A thing I have noticed. 2 decades ago, there was decent pharmaceutical knowledge in the trans community. We knew what GnRH agonists were and how they work. We knew that for trans girls, if you couldn’t get them, then a cocktail of spironolactone and finasteride would do a pretty good job as a replacement. We knew that cyproterone acetate worked even better than spiro, but was hepatotoxic, so be careful.
I feel like that’s all been … lost?
I suspect that until this sentence, most currently transitioning people won’t even know that GnRH agonist is the proper term for what is frequently and misleadingly called a “puberty blocker”.
How did we let all this knowledge get lost? We, as a community, used to know how to outflank attempts to stop us accessing medication.
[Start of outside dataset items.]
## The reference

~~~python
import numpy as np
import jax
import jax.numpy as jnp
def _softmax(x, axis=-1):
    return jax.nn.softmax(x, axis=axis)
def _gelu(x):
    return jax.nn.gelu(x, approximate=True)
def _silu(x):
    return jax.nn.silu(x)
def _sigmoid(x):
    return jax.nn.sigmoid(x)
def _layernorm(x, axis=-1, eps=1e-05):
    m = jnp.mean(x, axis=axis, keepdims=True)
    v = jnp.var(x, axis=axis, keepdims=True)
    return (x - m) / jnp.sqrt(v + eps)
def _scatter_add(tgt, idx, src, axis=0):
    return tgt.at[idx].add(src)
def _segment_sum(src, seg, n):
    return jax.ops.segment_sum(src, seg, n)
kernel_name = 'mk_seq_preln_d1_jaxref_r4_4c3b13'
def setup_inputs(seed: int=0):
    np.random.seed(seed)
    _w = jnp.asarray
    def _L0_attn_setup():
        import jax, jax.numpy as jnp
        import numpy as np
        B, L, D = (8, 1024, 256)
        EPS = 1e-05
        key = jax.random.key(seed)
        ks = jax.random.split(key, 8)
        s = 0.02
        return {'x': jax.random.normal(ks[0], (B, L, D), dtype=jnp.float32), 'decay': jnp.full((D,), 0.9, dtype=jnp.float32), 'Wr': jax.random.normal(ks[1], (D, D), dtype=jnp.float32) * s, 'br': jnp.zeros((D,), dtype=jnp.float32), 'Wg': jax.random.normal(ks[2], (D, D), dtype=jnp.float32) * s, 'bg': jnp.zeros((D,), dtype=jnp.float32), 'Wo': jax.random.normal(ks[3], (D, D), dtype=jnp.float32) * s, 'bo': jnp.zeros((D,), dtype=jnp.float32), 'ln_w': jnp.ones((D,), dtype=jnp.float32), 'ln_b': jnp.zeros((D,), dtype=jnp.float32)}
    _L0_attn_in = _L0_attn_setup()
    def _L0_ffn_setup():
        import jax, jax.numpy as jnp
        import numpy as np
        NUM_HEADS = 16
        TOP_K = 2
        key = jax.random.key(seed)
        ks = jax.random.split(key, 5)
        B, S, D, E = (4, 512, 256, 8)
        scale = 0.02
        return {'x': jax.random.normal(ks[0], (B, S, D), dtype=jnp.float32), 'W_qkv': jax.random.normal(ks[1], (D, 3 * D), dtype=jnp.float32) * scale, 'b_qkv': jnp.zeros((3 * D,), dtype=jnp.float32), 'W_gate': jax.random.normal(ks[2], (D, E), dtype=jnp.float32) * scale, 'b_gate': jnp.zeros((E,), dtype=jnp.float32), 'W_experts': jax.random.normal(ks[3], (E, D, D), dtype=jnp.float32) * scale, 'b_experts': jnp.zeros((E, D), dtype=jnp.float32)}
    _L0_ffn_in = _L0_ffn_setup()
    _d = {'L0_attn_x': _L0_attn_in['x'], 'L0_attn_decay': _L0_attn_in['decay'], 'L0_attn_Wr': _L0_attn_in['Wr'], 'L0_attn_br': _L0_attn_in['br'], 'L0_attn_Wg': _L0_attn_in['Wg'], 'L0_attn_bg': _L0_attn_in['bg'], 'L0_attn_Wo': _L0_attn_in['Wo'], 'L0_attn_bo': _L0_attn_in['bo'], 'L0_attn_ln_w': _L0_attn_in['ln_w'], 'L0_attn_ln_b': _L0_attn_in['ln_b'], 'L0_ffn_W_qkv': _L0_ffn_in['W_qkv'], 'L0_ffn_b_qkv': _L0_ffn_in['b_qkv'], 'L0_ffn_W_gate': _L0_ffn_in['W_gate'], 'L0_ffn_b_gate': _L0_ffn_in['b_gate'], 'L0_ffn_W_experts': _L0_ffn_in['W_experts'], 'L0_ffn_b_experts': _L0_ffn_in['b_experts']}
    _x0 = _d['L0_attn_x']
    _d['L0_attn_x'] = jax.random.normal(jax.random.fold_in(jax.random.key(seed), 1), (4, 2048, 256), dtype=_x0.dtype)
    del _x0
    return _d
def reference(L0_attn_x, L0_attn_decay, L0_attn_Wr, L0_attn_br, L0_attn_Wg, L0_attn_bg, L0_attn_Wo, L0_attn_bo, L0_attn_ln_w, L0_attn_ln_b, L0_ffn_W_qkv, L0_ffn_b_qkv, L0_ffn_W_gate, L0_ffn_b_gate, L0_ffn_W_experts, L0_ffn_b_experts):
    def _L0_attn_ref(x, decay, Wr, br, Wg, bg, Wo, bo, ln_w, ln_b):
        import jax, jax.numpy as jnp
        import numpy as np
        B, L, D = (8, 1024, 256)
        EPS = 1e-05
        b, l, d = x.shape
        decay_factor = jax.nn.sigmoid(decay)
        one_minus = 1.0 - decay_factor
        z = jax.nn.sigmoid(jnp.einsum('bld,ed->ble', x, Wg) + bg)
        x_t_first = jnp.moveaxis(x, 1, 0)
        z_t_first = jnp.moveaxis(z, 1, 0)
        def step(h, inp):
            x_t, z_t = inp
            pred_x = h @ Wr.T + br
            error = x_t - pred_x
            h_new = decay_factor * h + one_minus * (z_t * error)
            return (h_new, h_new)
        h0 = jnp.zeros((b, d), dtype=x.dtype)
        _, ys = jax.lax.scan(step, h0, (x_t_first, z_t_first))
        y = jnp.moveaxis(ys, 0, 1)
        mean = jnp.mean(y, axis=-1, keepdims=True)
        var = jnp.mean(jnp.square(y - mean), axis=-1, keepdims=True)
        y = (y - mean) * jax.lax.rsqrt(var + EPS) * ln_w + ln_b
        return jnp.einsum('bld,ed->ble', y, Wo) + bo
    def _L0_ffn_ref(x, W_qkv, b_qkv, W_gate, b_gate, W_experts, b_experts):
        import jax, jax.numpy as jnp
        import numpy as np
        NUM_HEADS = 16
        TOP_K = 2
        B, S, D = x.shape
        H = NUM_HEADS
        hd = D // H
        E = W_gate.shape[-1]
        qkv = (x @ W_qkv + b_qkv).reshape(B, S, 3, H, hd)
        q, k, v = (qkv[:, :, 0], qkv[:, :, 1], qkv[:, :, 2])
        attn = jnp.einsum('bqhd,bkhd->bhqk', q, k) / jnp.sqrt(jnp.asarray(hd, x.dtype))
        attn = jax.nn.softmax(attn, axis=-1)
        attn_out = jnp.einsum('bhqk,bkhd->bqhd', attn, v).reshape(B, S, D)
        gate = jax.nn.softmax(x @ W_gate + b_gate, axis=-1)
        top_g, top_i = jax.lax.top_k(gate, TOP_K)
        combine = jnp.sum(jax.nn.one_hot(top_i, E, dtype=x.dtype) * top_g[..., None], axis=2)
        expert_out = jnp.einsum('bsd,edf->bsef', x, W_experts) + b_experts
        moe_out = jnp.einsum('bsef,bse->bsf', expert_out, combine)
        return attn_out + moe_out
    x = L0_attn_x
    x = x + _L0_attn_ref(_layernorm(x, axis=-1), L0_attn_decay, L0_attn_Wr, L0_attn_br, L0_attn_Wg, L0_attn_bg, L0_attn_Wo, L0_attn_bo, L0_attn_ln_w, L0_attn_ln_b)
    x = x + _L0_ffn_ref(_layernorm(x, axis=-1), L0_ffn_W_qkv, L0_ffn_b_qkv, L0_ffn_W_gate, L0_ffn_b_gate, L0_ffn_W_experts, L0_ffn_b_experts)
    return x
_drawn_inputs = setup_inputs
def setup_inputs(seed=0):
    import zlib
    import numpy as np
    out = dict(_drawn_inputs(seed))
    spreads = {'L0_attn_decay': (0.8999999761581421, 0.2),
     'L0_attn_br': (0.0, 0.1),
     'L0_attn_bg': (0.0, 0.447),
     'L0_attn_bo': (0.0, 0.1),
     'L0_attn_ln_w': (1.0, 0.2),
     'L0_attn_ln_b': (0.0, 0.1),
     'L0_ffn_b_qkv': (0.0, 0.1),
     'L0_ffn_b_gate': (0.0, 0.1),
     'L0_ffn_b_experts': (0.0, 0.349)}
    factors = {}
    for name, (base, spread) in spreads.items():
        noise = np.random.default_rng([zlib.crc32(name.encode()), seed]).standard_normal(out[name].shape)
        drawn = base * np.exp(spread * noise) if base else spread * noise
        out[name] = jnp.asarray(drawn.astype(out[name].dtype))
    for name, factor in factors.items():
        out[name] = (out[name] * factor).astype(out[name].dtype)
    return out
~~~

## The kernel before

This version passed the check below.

Now the British government just go, “we’re banning prescription of puberty blockers” and everyone throws their hands up and goes, “oh well, no alternative but unopposed testosterone I guess”.
We were better than this. Why did that go away?
@goatsarah for the record, we don't think it's been lost, but it's definitely not talked about as much
the thing to keep in mind is this is ORAL HISTORY. getting lost is the default thing that happens to oral history. the way to preserve things is to write them down!
@ireneista @goatsarah One of the frustrating things about twitter-era social media is that it's added almost no durability to oral history.
@recursive @goatsarah yes, agreed. very upsetting.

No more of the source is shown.